Minimum error solutions of the Boltzmann equation for shock structure

R.  Narasimha a1 and S. M.  Deshpande a1
a1 Department of Aeronautical Engineering, Indian Institute of Science, Bangalore 12

Article author query
narasimha r   [Google Scholar] 
deshpande sm   [Google Scholar] 


‘Best’ solutions for the shock-structure problem are obtained by solving the Boltzmann equation for a rigid sphere gas by applying minimum error criteria on the Mott-Smith ansatz. The use of two such criteria minimizing respectively the local and total errors, as well as independent computations of the remaining error, establish the high accuracy of the solutions, although it is shown that the Mott-Smith distribution is not an exact solution of the Boltzmann equation even at infinite Mach number.
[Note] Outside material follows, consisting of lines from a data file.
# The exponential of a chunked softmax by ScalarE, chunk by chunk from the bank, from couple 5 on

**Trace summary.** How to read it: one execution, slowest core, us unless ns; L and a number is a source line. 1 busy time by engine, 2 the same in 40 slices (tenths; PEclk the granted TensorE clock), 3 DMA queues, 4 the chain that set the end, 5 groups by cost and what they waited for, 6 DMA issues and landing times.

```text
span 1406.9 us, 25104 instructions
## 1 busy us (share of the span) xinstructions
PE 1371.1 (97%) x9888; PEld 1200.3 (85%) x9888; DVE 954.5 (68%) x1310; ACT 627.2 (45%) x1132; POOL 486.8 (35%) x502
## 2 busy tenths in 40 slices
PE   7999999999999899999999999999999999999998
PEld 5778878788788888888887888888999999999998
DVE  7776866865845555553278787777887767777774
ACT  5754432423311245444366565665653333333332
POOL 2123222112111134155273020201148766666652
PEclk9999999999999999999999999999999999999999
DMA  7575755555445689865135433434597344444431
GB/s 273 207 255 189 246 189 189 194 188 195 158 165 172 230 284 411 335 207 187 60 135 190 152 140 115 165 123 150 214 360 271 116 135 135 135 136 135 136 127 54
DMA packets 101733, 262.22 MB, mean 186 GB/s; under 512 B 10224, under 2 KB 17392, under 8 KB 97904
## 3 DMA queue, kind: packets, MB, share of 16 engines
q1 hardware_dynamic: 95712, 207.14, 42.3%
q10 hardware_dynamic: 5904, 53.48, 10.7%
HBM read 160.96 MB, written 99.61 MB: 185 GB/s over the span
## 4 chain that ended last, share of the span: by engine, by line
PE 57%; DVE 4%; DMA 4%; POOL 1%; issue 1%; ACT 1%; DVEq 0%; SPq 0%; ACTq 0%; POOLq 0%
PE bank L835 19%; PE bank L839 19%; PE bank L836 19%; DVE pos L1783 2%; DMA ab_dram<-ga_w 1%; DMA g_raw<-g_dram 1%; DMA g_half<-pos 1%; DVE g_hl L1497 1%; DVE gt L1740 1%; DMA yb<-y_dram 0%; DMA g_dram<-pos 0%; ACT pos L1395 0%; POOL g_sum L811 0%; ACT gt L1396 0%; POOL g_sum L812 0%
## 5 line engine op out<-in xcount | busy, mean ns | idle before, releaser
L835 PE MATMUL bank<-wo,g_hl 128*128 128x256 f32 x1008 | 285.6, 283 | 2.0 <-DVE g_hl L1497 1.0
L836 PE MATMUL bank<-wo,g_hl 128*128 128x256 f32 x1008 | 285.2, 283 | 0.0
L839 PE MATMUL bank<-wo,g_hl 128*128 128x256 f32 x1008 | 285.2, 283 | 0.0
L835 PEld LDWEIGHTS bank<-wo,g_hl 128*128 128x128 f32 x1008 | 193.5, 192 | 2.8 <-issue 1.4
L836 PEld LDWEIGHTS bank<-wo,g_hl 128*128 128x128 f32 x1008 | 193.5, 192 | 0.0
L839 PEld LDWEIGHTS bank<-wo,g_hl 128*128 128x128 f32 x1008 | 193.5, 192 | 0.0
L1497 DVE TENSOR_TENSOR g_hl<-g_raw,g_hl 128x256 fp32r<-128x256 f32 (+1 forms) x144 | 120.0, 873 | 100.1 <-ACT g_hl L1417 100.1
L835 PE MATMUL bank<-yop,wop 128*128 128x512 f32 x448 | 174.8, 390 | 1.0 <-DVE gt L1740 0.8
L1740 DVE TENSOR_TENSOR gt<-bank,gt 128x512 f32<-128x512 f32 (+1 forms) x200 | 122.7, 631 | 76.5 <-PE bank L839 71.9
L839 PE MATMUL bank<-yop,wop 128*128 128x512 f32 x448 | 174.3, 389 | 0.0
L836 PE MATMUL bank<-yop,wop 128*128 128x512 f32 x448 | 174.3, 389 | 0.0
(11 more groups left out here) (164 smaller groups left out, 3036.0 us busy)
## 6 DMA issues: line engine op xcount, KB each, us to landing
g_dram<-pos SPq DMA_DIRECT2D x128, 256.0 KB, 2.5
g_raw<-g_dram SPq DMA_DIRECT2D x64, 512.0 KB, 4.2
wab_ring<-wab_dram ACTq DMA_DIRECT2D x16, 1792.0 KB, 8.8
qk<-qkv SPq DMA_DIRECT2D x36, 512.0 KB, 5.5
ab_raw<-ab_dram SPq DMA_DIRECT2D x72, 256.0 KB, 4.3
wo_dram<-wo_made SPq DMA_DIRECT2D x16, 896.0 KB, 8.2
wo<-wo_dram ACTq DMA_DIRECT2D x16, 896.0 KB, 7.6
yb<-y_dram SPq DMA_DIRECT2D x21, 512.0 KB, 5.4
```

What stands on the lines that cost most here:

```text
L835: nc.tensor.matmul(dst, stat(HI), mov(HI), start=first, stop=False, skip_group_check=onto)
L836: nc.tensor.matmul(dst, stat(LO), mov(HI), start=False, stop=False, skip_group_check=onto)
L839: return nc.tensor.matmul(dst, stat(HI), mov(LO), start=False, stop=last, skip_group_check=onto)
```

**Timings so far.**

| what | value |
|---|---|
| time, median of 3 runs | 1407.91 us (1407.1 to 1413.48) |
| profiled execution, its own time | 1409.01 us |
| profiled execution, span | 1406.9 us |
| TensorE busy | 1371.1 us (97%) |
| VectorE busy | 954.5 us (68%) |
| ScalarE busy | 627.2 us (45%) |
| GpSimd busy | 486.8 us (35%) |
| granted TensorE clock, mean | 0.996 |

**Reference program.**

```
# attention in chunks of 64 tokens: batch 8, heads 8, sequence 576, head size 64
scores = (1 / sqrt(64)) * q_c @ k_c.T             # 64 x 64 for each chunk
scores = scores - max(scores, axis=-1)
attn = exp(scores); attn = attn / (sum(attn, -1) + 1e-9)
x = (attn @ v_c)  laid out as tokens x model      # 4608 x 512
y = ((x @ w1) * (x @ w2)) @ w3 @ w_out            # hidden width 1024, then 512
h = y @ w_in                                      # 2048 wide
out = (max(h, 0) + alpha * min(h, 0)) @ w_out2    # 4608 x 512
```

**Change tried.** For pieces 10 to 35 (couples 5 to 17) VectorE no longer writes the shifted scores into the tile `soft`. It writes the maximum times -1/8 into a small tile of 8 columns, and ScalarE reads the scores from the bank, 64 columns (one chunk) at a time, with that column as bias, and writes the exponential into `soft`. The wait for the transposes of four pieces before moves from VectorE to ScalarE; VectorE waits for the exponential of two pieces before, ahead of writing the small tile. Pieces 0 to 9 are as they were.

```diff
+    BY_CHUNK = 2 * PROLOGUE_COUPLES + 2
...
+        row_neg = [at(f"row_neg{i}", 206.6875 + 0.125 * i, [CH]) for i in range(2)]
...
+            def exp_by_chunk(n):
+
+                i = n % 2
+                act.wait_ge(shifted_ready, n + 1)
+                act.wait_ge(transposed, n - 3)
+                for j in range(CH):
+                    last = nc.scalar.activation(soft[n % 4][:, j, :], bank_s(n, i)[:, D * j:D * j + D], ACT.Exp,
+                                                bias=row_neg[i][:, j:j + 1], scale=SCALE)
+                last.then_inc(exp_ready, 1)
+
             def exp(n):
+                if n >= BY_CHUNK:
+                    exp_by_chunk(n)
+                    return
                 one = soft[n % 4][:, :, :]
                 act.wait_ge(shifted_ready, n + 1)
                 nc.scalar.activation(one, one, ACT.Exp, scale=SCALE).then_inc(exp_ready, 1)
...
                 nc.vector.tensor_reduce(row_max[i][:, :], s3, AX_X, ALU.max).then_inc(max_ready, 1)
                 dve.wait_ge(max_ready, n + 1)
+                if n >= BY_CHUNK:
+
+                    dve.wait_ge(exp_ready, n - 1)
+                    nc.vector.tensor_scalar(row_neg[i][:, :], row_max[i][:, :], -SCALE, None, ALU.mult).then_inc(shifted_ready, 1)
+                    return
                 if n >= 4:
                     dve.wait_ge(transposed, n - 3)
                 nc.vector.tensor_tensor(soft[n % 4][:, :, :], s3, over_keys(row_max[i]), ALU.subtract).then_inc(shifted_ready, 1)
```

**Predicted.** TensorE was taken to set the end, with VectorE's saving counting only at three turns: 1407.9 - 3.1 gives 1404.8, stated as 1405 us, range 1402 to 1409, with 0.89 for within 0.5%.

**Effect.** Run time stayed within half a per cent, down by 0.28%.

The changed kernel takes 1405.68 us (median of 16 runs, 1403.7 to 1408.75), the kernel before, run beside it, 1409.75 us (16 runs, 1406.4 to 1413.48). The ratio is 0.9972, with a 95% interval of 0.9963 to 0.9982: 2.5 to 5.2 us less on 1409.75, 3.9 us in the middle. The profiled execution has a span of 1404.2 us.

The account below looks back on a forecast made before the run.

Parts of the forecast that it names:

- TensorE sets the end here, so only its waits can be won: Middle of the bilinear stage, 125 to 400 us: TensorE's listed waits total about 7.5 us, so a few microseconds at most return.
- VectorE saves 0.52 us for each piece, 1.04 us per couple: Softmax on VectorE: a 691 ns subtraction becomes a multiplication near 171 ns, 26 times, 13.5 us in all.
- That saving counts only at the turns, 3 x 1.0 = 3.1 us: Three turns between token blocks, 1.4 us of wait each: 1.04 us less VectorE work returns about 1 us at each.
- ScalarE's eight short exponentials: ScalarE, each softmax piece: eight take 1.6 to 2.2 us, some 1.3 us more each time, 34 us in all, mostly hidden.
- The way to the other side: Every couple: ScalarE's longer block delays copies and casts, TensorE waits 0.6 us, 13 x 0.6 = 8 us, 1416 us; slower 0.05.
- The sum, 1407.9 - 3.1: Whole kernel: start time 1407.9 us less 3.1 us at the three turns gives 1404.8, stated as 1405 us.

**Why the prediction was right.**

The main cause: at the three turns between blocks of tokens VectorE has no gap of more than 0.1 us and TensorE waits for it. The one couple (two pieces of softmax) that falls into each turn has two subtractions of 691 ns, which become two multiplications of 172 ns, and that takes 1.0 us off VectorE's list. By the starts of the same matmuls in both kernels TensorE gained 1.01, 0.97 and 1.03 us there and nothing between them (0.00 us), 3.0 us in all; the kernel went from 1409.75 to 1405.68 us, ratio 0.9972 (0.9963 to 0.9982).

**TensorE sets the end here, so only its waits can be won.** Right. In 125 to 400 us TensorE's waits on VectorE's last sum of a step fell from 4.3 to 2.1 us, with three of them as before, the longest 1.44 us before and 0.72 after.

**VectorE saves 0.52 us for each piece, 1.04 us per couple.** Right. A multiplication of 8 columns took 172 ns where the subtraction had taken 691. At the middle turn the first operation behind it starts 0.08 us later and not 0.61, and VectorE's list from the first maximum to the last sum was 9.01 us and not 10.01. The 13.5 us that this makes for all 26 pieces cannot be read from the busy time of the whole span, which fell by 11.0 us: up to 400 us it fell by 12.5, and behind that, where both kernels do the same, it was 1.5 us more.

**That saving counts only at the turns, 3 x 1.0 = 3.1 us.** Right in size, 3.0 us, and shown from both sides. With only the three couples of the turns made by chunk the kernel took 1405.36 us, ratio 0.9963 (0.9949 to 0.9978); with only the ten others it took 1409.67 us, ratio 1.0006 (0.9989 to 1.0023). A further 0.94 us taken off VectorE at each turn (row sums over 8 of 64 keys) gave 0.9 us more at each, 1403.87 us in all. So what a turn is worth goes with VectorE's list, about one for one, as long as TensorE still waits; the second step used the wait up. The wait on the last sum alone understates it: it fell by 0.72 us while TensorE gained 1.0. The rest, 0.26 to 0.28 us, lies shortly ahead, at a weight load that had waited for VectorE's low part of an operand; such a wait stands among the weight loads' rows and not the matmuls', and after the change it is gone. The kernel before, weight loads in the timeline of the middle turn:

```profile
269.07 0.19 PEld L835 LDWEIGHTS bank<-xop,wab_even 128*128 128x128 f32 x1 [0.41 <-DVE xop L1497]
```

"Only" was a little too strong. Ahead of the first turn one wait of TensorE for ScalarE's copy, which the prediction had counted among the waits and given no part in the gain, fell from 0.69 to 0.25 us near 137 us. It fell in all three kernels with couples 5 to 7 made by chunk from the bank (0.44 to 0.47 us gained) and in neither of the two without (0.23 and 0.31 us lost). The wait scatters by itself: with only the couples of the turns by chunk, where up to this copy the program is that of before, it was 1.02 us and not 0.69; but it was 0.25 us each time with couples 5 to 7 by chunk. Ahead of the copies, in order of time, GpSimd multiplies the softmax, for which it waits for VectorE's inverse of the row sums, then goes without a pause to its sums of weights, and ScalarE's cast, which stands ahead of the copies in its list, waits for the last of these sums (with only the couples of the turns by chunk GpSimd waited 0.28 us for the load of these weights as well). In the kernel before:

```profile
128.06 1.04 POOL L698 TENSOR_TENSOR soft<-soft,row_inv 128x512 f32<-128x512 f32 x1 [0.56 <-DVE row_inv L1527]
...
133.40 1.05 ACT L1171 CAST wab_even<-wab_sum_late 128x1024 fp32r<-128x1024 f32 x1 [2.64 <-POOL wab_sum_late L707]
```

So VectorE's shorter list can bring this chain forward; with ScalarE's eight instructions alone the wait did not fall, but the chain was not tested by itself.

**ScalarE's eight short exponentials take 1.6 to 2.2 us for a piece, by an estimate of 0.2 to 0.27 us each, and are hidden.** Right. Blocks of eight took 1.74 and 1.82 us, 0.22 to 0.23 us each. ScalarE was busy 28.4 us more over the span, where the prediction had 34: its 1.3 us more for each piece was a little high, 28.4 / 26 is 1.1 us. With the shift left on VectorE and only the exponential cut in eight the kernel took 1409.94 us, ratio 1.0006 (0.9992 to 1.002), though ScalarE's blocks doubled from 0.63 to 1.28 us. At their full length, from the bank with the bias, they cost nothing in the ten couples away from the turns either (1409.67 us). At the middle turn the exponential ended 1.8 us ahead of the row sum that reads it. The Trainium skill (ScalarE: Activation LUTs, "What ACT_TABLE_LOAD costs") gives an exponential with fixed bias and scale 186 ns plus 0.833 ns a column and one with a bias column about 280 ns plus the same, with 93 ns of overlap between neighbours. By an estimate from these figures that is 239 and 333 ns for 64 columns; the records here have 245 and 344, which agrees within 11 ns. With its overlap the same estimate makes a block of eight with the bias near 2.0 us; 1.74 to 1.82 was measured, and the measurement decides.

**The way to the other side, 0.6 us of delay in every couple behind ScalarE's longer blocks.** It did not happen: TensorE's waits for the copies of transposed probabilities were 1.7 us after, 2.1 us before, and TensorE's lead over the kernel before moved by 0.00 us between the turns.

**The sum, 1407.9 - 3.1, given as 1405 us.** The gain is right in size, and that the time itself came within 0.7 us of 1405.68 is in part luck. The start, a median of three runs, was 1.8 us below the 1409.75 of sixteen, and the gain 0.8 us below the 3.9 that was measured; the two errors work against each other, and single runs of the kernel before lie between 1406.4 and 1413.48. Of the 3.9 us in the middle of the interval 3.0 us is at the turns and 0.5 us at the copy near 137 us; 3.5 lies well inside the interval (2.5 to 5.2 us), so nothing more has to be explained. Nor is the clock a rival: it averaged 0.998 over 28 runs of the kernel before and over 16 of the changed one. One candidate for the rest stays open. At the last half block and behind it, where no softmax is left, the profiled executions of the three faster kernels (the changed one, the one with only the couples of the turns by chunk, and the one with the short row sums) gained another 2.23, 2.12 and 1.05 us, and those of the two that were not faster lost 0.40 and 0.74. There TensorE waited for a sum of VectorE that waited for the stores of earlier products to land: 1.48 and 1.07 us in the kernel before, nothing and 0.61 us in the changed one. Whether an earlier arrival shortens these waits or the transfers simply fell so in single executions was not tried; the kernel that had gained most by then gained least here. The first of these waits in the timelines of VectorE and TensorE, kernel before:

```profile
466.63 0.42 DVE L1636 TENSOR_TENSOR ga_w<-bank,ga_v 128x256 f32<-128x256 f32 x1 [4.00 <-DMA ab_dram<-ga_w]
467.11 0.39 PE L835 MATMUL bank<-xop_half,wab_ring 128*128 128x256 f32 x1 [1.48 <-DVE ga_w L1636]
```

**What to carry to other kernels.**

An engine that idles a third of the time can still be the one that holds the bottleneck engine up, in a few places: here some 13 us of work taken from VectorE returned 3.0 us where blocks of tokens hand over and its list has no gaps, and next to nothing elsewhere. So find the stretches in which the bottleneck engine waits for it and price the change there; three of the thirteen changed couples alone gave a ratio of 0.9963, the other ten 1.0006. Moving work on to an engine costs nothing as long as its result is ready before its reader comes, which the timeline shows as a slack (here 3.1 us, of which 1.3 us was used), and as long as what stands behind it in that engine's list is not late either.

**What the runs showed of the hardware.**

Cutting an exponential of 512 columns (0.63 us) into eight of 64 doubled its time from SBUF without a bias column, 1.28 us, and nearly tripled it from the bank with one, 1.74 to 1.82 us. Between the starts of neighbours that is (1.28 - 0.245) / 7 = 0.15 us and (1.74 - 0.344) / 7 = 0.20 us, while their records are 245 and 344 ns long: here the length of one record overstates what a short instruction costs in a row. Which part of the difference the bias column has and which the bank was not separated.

The minimum local error method is found to be particularly simple and efficient. Adopting the present solutions as the standard of comparison, it is found that the widely used v2x-moment solutions can be as much as a third in error, but that results based on Rosen's method provide good approximations. Finally, it is shown that if the Maxwell mean free path on the hot side of the shock is chosen as the scaling length, the value of the density-slope shock thickness is relatively insensitive to the intermolecular potential. A comparison is made on this basis of present results with experiment, and very satisfactory quantitative agreement is obtained.

(Published Online March 29 2006)
(Received August 20 1968)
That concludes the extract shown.